依田さんがまだ幼稚園にも通っていない3歳の頃、母親は持病の椎間板ヘルニアが悪化して手術をしていた。
すでにその頃から「お母さんは腰が痛いんだ。だから抱っこしてとか、おんぶしてとか言っちゃいけないんだ」と、甘えたい気持ちを我慢することを覚えた。
依田さんが中学1年の時、母親は難病指定されている骨化症を発症。

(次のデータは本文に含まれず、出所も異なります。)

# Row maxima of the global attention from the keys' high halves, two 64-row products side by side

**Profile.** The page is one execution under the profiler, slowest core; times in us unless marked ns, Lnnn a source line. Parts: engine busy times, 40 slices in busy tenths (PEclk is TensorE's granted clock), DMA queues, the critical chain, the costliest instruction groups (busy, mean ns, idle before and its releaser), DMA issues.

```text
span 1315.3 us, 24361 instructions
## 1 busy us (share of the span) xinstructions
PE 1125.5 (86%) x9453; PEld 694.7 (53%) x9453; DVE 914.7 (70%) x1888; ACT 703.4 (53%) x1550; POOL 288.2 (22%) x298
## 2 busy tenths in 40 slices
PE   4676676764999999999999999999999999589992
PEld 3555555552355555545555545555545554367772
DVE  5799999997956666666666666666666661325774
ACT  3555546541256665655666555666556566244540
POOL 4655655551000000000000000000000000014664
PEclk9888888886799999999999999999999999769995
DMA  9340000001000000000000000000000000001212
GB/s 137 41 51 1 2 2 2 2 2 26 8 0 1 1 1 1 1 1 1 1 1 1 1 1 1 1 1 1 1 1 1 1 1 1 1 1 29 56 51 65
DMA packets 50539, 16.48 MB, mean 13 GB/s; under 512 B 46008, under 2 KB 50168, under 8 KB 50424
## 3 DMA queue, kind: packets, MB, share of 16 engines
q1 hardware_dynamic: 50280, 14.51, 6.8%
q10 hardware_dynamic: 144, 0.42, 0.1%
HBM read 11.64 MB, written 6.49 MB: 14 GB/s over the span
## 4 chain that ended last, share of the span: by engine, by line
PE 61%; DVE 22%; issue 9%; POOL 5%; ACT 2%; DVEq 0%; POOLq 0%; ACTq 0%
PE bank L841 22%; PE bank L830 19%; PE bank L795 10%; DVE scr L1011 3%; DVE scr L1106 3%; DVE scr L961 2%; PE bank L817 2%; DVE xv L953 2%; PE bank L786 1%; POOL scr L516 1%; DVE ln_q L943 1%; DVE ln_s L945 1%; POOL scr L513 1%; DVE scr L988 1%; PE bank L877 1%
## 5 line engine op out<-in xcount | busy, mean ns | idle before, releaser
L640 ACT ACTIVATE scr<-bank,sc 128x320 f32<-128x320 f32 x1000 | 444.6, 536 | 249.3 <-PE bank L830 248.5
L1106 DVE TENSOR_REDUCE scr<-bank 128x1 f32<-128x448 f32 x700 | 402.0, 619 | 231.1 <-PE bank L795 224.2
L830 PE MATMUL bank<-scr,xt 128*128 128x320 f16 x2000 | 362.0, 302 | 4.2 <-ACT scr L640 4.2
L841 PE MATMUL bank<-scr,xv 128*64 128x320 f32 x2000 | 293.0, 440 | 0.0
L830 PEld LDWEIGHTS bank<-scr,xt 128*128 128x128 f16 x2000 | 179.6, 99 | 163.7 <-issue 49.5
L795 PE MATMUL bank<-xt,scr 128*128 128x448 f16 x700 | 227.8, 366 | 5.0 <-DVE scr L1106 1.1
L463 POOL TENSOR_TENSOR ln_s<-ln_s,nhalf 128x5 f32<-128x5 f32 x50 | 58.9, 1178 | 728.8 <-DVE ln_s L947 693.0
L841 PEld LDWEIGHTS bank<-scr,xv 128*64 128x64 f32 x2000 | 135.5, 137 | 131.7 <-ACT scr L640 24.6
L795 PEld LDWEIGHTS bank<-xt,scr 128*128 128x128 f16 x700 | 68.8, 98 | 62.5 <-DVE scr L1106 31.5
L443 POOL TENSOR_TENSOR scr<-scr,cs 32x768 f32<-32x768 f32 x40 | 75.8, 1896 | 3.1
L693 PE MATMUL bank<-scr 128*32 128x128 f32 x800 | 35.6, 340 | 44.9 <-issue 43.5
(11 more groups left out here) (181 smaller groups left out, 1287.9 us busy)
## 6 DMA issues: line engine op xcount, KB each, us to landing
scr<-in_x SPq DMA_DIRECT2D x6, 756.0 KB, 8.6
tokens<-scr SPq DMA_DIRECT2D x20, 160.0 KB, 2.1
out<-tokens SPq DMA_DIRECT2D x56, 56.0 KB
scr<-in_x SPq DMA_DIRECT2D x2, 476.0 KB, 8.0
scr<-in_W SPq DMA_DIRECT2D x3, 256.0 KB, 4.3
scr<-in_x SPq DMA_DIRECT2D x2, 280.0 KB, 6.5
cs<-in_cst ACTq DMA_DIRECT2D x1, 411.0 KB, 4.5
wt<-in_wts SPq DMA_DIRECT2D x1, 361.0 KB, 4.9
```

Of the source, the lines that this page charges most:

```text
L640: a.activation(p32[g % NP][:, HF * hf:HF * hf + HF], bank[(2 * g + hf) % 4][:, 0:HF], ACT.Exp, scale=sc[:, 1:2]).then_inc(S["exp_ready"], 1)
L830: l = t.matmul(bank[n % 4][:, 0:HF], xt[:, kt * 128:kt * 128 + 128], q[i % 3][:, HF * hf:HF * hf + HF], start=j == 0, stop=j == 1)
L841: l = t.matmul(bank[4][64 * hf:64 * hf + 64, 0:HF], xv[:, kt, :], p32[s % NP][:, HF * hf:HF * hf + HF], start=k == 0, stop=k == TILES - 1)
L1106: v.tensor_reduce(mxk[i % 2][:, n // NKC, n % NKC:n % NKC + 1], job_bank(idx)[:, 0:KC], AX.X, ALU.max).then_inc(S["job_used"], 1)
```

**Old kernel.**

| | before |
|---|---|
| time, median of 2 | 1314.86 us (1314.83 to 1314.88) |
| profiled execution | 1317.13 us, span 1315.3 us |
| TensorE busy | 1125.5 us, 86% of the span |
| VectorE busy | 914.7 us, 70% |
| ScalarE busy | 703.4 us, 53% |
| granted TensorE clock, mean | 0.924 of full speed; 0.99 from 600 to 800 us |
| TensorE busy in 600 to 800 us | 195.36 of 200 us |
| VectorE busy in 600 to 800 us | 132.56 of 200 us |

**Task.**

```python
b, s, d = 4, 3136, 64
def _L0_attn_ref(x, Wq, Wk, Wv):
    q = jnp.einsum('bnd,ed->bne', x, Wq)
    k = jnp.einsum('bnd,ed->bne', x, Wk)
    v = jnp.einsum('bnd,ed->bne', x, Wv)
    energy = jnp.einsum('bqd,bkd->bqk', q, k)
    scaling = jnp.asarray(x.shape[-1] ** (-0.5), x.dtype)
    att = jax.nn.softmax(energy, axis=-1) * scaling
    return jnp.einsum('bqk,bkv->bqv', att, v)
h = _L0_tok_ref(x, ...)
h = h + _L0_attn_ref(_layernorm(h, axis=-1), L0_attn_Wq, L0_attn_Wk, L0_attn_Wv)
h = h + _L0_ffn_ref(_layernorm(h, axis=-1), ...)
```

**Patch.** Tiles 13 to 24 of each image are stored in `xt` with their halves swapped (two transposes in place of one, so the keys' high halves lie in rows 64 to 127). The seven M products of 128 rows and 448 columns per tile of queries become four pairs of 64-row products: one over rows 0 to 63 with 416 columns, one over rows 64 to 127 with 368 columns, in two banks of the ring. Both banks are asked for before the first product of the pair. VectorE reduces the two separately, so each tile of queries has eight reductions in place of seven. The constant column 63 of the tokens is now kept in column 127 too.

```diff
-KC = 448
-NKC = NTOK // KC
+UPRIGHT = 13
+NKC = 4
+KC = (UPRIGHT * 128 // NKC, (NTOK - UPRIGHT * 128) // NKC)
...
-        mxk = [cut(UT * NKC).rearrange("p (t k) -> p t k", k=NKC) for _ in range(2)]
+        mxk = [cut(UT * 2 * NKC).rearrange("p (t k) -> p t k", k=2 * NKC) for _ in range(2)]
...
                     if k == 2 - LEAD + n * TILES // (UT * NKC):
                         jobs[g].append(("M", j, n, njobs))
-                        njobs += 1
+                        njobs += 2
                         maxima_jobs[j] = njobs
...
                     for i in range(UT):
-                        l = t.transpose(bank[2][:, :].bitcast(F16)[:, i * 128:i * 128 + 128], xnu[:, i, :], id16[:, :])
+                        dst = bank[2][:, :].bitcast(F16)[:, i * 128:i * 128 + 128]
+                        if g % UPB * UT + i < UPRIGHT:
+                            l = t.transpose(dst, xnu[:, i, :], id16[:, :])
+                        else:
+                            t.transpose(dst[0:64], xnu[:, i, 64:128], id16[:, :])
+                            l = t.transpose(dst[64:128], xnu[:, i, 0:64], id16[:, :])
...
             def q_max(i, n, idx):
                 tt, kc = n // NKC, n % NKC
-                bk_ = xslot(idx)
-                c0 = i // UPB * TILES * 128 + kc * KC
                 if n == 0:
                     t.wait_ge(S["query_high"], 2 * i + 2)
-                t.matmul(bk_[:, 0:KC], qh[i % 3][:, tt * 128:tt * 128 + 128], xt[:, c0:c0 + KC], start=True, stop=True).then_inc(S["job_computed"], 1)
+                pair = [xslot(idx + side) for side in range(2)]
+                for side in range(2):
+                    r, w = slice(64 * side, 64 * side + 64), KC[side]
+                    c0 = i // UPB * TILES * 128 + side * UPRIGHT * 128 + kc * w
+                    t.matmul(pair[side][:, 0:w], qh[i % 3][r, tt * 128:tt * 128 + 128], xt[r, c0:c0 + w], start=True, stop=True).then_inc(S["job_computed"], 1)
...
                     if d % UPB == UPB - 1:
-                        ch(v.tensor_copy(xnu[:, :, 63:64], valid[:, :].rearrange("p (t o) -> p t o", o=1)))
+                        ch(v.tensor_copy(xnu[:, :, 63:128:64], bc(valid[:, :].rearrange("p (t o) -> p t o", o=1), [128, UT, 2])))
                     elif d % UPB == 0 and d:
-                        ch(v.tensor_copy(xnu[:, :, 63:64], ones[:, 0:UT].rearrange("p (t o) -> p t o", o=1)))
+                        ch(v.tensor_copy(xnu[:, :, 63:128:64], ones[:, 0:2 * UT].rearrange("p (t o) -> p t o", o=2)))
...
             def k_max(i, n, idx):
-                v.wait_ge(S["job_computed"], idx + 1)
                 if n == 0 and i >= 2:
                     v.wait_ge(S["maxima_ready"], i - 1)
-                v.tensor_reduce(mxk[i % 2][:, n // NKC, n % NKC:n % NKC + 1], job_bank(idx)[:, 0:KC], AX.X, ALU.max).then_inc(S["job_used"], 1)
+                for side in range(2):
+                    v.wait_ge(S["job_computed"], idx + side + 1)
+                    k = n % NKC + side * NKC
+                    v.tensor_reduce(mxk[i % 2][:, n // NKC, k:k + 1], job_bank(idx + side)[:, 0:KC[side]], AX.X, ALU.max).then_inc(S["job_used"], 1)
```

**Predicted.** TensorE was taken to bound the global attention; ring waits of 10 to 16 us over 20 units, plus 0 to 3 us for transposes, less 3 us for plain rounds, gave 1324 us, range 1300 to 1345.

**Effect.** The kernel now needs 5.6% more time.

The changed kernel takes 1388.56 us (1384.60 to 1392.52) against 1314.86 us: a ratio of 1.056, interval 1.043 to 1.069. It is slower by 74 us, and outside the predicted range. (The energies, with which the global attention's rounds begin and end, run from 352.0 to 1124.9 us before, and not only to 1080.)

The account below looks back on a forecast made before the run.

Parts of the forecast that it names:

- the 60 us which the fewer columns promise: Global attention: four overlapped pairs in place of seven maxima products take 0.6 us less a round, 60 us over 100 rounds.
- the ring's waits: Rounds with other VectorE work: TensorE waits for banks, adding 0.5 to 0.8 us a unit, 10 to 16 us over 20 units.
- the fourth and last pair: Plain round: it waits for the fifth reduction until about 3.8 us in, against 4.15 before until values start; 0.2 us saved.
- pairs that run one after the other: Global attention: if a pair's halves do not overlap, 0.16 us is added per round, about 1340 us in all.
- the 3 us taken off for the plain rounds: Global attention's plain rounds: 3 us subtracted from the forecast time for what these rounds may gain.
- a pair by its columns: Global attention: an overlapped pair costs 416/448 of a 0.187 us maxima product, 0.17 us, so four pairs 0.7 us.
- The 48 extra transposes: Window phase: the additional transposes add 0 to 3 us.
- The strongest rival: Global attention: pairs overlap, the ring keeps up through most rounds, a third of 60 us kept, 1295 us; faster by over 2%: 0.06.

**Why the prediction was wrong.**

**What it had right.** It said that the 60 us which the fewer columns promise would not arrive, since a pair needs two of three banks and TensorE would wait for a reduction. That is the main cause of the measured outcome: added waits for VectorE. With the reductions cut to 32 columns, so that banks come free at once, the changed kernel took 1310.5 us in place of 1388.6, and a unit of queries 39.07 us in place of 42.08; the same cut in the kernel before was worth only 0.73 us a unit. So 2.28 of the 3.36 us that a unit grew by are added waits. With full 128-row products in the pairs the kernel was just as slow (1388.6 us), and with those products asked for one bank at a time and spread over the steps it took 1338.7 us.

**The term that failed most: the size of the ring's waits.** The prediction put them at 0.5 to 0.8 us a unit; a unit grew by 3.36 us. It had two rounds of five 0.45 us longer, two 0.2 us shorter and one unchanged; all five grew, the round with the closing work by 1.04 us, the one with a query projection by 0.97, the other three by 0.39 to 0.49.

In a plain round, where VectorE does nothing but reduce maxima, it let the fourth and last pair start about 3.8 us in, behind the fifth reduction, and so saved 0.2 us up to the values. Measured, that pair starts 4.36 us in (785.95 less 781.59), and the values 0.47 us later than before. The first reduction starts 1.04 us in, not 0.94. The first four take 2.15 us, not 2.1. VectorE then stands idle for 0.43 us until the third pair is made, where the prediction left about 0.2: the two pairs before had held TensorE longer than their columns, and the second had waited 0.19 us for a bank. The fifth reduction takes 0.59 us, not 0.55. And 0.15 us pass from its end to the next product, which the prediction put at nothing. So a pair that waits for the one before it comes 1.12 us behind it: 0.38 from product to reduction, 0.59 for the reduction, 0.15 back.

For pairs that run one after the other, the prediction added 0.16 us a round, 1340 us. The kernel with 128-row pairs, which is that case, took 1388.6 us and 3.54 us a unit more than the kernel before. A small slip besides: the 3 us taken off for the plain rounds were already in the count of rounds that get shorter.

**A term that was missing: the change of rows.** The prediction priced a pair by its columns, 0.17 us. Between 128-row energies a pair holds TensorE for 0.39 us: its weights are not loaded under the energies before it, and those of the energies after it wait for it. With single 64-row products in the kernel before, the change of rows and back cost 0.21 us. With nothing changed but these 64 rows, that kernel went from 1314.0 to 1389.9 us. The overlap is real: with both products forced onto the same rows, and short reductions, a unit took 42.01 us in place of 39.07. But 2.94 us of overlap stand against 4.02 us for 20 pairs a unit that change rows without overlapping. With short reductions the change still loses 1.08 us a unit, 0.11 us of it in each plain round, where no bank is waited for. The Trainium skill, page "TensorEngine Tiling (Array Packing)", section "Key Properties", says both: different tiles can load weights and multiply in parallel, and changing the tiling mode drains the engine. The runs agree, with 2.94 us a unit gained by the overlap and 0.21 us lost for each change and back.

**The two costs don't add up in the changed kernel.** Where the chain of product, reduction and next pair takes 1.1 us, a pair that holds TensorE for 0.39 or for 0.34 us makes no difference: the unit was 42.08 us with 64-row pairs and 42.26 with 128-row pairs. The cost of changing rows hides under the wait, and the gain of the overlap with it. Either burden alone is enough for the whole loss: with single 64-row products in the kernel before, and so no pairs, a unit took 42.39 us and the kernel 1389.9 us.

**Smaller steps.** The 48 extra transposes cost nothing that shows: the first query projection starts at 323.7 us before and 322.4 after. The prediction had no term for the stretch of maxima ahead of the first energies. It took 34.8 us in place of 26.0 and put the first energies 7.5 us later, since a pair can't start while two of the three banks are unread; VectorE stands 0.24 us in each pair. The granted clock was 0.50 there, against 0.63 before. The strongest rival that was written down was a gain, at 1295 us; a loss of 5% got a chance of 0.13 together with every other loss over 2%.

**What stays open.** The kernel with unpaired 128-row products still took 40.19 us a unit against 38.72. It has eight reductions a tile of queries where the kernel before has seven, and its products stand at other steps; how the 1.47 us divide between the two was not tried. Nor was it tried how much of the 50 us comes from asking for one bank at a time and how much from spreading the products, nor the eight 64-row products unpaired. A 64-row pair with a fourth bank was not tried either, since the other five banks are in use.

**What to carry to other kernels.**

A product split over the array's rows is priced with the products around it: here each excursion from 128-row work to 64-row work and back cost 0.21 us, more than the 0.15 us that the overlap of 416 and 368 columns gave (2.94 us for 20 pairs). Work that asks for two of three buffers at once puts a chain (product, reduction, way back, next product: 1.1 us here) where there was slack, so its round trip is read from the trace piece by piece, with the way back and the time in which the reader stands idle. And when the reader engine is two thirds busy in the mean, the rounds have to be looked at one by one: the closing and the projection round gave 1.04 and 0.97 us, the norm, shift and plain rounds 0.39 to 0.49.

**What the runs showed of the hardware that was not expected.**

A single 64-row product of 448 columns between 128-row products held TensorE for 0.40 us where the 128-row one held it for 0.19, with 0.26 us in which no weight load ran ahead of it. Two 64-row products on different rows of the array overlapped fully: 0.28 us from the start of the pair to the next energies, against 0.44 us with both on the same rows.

脊椎を構成している組織の一部が自然と石灰化するという病気だ。
一人っ子の依田さんは「私がしっかりしなくちゃいけない」と、母親が体調を崩すたびに、看病に明け暮れた。
依田さんが中学3年になって間もない頃、母親は、今度は乳がんを患った。
父親はタクシー会社で事務方のサラリーマンだった。
会社が年中無休体制のため、いつも仕事中心で、家族との時間は少なかった。
しかも、幼い娘との接し方がわからなったのか、会話の少ない父と娘だったから、依田さんが多感な年頃でも、家の中は寂しい状態だった。
依田さんが25歳の時、骨化症が悪化した母親は手術を受けるも、自力で立ち上がれなくなってしまい、50代半ばで車椅子生活になる。
この頃、依田さんは、大手の建設会社で派遣社員(後に契約社員になる)として働いていた。
自分とは対照的によく泣く母を依田さんは羨ましく思っていた。
母親でありながら精神的には弱い母と、娘でありながら精神的に強い自分。不思議な母娘だった。
依田さんが31歳の時、母親は胆管がんを発症。すでにかなり進行していた。
普段から会話の少ない父が、週末、出掛けようとしていた依田さんを玄関先で「ちょっと」と引き留める。
「お母さんなぁ、がんで残り3カ月くらいだっていうんだ。先生にそういわれた」
衝撃で落胆すると同時に、そんな大事な話を、娘の出かける前に声掛けで伝える父に失望した。
家を出て歩いているうちに、こみあげてくる辛い気持ちを抑えきれなくなった。
たまらず、交際相手の孝之さん(仮名)に電話をした。
孝之さんは仕事中だったが、会いに来てくれた。涙が止まらない依田さんの気持ちに寄り添うように、「うん、うん」とただひたすら聞いてくれた。
そして「俺がついているから、一緒にがんばろう」といってくれた。
この言葉が、依田さんの心の支えとなった。
恋人の存在
依田さんより10歳以上年上の孝之さんは、依田さんにとって、どこか父親的存在というか、兄というか、頼りがいのある存在だった。
しかし、孝之さんには離婚歴があり、前妻との間に娘がいた。その娘の強い希望で、孝之さんは再婚もしないし、恋人もつくらないことになっていた。
だから、依田さんにとって、大切な人にもかかわらず、結婚することができない恋人だった。
孝之さんは従業員10人程度の建設関係の会社を経営していた。孝之さんの第二のオフィスを住居兼とし、依田さんは週末になるとそこで食事を作って一緒に食べていた。
2人はとても仲の良い、夫婦同然の関係だった。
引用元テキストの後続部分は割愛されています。